Assez peu représenté en France, cet opéra d’Engelbert Humperdinck, qui triomphe en Allemagne à chaque Noël, me semble être particulièrement adapté à cette période de fête. Conte de fée dans la plus pure tradition dont l’histoire originale est due aux frères Grimm, il ouvre grand les portes d’un univers onirique et merveilleux qui nous change singulièrement de celui dans lequel nous vivons, et qui s’apparenterait plutôt au cauchemar.

Quant à la musique, tantôt joyeuse, tantôt burlesque, tantôt empreinte d’un superbe lyrisme, elle ne tombe jamais dans la facilité ou la mièvrerie, pièges que l’on pourrait redouter quand il s’agit de s’adresser à un public enfantin. Elle unit la simplicité des chants populaires allemands (pastichés et non reproduits tels quels) à une certaine sophistication héritée de Richard Wagner, le grand maître de Humperdinck. L’orchestration ressemble parfois à celle de Parsifal et on retrouve dans la partition l’utilisation du leitmotiv si cher à Wagner. Quant aux cris poussés par la sorcière au troisième acte, ils font penser à une caricature de la Chevauchée des Walkyries. Depuis sa création le 23 décembre 1893 à Weimar, sous la direction de Richard Strauss soi-même, alors tout jeune compositeur, cette œuvre a acquis une popularité sans précédent dans les pays germaniques.

A l’origine de l’opéra, il y a donc le conte des frères Grimm. Mais ce ne sont apparemment pas les « inventeurs » de l’histoire. Cette dernière semble avoir pris naissance dans les régions de la Baltique médiévale et les frères Grimm lui ont donné la version définitive que nous connaissons actuellement. Quant à l’opéra, la genèse de sa composition est assez intéressante.
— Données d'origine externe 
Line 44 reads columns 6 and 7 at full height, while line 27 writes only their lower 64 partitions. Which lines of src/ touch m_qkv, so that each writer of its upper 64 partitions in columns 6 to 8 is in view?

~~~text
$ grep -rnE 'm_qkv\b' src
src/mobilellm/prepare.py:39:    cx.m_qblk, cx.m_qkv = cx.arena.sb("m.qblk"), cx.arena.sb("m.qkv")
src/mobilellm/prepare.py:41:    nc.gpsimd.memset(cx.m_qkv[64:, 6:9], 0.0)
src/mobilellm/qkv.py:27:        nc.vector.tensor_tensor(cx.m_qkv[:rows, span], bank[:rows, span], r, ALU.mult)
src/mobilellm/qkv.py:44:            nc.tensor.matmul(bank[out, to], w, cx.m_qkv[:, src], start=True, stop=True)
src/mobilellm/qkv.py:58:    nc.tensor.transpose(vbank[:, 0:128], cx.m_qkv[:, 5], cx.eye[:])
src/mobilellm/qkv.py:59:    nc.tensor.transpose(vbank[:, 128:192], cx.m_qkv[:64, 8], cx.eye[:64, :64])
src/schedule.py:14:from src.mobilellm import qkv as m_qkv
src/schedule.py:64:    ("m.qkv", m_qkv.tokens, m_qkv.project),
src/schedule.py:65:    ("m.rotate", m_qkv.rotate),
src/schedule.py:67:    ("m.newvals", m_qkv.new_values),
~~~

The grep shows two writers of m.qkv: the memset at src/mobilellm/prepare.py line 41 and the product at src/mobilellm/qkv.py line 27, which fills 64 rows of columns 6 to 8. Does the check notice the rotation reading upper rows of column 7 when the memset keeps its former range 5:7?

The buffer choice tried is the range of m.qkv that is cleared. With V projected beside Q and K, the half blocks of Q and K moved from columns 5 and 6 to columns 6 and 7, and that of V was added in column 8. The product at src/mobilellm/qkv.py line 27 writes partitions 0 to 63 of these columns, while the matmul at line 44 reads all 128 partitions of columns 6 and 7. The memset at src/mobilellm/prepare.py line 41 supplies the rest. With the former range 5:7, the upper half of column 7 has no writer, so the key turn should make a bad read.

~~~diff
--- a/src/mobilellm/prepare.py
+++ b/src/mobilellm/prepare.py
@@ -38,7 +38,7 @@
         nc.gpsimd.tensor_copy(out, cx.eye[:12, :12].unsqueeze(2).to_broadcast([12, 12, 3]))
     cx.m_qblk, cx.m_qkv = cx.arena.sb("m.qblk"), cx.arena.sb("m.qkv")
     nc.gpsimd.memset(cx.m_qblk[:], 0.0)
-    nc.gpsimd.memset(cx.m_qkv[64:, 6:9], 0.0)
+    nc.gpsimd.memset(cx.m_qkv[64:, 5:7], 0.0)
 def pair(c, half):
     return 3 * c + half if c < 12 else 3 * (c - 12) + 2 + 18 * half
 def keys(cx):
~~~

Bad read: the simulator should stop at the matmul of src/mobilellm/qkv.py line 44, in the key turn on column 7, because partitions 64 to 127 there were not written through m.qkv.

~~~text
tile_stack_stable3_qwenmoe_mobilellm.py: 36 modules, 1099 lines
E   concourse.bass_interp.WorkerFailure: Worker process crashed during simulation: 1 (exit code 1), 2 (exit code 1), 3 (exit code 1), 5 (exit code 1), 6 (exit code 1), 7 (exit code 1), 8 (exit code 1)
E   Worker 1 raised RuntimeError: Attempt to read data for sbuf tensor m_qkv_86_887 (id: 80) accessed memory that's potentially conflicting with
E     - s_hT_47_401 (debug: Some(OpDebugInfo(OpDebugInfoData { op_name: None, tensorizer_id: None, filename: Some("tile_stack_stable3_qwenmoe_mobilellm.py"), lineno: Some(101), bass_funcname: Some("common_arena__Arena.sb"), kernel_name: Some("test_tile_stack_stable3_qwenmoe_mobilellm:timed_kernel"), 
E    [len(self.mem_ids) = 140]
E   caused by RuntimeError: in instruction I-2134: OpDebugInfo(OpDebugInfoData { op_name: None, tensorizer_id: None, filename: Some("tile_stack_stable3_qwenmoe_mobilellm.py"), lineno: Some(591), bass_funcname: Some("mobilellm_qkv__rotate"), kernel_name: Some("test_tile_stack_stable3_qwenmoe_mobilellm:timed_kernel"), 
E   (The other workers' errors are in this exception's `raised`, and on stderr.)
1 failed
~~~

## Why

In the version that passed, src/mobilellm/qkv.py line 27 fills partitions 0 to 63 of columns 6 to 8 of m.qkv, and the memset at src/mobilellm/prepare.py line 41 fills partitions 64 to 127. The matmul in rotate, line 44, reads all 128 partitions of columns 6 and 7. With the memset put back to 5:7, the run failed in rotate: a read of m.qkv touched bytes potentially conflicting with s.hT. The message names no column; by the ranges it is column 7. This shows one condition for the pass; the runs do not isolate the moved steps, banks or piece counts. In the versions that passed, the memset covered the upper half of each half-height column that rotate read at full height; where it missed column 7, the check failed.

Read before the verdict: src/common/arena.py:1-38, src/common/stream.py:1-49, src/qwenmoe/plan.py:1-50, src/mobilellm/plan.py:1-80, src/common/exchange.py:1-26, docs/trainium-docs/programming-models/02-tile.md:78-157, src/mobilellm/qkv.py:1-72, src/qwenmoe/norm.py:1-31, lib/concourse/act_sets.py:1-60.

Humperdinck avait une sœur cadette qui, en 1880, écrivit quelques vers tirés du conte de Grimm Hänsel et Gretel. Voulant offrir à son mari pour son anniversaire un petit spectacle musical, elle demanda à son frère aîné de composer une musique pour ces « quelques vers ». Il accepta et le résultat fut si convaincant que la jeune femme décida de développer son idée et d’écrire un livret d’opéra entier pour son frère sur le même thème. Hélas, le projet ne séduisit guère le compositeur qui craignait que le public, alors soumis au diktat du « vérisme » (représentation violente et excessive du réel) qui triomphait sur les scènes lyriques ne boudât son œuvre. Mais sa sœur sut se montrer convaincante, et Humperdinck finalement se mit au travail. Il fallut trois ans pour achever l’opéra.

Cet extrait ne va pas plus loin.